Action item
Taking the records line by line, how many lines contain the word "left"? Answer with the number only.

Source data
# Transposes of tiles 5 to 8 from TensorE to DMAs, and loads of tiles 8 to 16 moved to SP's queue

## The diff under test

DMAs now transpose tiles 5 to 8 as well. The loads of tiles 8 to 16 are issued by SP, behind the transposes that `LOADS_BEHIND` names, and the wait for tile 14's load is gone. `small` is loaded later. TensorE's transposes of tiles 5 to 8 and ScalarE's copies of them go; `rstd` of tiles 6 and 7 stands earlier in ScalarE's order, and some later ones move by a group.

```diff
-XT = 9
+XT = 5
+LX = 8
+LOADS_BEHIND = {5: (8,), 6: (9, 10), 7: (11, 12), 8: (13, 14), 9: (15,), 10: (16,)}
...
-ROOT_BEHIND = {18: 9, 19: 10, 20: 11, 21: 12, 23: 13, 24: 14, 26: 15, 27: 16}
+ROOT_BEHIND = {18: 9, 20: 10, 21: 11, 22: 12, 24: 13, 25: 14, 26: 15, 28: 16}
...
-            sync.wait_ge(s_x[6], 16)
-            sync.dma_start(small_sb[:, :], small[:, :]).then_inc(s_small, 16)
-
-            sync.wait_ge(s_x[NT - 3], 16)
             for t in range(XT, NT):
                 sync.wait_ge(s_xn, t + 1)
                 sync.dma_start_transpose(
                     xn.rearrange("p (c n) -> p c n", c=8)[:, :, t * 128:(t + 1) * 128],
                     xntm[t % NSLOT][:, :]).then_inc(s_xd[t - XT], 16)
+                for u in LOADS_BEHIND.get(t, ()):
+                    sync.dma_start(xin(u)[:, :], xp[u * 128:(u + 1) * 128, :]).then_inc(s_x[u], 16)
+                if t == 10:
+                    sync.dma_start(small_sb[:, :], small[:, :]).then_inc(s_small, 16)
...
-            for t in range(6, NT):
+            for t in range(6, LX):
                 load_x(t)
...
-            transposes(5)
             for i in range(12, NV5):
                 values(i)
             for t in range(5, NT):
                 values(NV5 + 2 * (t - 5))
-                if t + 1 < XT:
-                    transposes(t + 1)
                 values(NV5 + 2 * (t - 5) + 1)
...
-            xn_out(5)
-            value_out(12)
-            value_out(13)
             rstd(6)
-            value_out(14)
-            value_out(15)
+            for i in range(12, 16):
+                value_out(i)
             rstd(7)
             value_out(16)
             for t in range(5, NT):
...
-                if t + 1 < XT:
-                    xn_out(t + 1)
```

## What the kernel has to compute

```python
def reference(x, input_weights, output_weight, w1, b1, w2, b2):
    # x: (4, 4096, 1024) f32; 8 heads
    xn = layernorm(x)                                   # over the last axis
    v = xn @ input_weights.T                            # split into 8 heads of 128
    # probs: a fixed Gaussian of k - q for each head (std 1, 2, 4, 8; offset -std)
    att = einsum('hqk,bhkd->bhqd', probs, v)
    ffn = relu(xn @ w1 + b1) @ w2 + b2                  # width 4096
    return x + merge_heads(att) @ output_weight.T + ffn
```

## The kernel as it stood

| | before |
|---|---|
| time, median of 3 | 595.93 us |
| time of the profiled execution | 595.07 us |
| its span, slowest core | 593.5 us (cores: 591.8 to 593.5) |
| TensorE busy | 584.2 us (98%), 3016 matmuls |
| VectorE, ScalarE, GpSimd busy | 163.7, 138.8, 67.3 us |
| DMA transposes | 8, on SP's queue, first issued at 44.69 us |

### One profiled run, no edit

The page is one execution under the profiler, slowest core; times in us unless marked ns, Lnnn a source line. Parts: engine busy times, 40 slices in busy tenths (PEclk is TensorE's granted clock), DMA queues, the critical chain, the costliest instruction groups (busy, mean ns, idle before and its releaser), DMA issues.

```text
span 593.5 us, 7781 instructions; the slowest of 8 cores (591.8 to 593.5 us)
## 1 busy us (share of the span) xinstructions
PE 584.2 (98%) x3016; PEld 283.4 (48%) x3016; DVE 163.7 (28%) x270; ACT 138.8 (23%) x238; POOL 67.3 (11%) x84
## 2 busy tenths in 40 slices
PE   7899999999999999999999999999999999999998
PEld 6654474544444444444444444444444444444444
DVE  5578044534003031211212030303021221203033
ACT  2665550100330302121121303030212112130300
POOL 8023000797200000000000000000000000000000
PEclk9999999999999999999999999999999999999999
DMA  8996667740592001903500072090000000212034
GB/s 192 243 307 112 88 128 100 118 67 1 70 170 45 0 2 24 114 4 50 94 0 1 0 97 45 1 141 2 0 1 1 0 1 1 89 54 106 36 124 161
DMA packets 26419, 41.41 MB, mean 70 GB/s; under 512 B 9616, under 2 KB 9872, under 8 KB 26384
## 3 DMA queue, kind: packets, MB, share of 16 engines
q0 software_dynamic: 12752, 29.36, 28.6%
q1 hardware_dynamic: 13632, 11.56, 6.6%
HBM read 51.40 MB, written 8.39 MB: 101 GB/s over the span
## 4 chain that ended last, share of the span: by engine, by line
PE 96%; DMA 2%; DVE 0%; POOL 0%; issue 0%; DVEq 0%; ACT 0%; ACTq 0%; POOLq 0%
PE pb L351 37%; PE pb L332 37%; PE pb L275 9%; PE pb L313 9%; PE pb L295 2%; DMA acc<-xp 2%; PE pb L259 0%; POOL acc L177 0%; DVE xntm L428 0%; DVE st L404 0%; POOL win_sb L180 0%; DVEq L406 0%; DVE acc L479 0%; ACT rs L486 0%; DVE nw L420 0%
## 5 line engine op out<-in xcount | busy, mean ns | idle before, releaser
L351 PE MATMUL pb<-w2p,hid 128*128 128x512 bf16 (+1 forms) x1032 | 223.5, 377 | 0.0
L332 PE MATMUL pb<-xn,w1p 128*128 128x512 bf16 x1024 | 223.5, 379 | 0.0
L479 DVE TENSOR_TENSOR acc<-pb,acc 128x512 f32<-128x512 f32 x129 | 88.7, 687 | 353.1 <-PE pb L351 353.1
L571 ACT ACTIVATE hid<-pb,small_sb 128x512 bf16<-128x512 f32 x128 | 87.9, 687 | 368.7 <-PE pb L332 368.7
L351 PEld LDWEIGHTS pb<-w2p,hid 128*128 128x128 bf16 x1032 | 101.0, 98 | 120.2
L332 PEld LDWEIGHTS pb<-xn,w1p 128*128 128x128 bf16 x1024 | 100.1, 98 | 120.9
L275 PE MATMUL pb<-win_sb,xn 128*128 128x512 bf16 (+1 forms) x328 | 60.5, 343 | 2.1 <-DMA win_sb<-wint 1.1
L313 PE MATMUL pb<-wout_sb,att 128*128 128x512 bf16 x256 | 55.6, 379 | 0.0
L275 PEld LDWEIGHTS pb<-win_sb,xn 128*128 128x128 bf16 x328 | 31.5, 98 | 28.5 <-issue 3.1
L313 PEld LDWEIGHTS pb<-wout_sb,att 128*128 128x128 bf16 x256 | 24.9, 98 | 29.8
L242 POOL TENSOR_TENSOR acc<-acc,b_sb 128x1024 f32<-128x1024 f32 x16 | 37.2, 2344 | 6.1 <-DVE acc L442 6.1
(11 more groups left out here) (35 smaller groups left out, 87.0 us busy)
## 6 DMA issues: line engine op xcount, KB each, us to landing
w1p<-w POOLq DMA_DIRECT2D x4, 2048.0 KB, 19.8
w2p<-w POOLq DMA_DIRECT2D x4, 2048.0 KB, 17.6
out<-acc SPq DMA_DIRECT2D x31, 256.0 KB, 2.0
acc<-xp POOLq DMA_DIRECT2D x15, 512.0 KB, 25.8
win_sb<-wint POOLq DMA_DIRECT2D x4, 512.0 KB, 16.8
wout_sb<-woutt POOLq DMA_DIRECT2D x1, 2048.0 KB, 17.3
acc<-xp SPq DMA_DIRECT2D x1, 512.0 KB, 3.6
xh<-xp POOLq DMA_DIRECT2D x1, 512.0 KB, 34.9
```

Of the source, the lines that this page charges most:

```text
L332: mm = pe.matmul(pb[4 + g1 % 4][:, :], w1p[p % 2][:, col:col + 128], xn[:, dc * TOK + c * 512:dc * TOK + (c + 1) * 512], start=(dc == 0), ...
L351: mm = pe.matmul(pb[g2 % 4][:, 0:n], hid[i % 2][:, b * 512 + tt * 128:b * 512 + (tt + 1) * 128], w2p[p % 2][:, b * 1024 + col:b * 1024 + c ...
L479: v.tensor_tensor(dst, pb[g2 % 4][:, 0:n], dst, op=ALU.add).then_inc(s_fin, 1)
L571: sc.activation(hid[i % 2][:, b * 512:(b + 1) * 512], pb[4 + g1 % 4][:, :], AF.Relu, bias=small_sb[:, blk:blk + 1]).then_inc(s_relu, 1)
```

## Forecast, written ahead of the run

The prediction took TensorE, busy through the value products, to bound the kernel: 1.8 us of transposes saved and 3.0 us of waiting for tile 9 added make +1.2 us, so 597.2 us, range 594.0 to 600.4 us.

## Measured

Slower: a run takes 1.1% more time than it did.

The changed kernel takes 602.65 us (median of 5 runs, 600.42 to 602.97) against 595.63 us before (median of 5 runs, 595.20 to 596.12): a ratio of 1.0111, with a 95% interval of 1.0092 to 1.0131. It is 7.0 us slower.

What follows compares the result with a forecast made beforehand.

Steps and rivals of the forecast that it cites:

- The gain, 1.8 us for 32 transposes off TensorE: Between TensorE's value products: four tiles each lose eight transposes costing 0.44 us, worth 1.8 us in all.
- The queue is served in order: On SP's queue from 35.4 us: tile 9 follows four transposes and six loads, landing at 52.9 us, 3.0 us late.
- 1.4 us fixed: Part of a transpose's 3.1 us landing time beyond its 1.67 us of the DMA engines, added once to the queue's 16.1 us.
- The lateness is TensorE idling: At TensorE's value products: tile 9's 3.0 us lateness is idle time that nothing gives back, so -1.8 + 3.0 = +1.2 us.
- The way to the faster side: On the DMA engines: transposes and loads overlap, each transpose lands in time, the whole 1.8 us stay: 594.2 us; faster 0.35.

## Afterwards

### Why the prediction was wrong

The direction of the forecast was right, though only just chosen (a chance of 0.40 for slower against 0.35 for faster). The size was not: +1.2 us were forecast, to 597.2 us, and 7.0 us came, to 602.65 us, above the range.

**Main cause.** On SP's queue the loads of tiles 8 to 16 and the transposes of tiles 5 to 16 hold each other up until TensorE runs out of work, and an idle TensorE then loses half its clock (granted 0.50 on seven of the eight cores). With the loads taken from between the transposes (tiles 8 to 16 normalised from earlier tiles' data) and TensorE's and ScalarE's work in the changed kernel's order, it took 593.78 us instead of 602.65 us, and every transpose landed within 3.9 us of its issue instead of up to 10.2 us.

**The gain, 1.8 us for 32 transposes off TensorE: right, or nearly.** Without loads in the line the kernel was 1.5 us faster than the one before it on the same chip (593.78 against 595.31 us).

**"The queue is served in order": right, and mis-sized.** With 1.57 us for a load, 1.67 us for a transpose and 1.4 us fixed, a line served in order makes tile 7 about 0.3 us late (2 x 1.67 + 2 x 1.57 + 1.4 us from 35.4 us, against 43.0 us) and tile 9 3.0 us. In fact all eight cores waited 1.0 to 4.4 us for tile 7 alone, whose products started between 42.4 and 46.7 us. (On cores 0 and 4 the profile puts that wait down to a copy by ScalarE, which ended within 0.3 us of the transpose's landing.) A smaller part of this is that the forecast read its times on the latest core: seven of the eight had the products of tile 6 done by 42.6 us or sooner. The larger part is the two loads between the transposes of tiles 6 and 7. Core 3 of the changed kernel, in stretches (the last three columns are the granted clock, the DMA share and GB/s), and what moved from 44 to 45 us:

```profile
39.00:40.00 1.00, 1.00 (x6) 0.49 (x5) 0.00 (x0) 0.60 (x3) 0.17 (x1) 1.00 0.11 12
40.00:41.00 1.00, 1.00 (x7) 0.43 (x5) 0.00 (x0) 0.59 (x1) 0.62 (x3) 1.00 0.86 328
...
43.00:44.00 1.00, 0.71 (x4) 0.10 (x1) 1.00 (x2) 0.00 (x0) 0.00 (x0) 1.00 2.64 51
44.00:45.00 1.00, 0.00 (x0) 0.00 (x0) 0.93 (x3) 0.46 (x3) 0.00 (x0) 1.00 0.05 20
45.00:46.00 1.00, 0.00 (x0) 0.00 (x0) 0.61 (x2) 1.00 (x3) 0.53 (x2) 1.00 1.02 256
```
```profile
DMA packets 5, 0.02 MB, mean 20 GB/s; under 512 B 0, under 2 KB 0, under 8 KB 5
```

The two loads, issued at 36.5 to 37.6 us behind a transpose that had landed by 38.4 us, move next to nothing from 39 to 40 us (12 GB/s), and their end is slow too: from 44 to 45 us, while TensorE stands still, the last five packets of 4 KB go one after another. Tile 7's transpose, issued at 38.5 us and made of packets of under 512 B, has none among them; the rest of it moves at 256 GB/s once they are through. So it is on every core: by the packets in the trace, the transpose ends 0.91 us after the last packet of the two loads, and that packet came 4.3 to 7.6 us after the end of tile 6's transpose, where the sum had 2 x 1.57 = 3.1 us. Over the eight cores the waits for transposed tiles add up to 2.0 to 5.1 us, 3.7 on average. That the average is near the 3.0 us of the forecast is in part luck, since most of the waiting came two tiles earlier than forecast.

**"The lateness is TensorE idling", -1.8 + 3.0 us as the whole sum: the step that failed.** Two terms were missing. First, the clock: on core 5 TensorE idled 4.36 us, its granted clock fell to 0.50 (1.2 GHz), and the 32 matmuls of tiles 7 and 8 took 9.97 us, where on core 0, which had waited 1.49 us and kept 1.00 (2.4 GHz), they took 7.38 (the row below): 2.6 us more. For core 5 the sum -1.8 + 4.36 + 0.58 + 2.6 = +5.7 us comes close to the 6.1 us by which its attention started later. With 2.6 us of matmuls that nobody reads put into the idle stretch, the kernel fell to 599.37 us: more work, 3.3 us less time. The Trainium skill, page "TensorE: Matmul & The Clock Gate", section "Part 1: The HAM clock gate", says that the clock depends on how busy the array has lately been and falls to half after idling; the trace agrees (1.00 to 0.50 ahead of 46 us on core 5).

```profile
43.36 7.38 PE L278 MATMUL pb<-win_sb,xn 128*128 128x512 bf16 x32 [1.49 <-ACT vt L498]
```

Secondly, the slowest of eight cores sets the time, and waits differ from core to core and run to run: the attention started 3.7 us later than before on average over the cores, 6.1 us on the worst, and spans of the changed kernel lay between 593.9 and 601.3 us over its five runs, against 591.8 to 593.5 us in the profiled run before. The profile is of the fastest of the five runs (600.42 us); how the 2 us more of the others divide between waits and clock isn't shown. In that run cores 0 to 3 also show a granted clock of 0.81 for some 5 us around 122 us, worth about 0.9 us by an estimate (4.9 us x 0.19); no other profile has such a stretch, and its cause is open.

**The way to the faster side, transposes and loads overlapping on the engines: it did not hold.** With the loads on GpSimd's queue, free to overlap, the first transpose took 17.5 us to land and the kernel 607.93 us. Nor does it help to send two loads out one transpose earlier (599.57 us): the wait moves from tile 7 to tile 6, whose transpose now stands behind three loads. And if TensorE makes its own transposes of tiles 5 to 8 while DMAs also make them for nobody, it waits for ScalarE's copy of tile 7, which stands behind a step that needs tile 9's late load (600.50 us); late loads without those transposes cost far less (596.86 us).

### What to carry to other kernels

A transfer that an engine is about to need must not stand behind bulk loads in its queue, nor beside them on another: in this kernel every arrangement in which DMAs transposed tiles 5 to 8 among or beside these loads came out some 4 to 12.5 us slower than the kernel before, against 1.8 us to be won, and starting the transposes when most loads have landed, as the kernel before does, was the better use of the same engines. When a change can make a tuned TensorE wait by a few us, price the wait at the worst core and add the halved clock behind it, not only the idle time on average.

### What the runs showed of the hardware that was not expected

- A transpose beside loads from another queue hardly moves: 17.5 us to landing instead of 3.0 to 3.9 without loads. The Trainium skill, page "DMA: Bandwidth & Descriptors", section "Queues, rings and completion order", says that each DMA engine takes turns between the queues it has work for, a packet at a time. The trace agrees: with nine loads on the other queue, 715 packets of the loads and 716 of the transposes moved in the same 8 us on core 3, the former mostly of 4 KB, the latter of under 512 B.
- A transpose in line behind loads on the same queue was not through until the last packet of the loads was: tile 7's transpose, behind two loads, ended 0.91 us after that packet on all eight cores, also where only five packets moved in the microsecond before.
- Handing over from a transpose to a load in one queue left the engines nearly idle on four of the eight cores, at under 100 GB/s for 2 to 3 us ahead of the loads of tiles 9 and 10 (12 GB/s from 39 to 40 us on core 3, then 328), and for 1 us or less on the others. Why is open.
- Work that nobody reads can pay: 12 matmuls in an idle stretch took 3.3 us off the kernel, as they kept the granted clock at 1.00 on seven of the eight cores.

Result below
2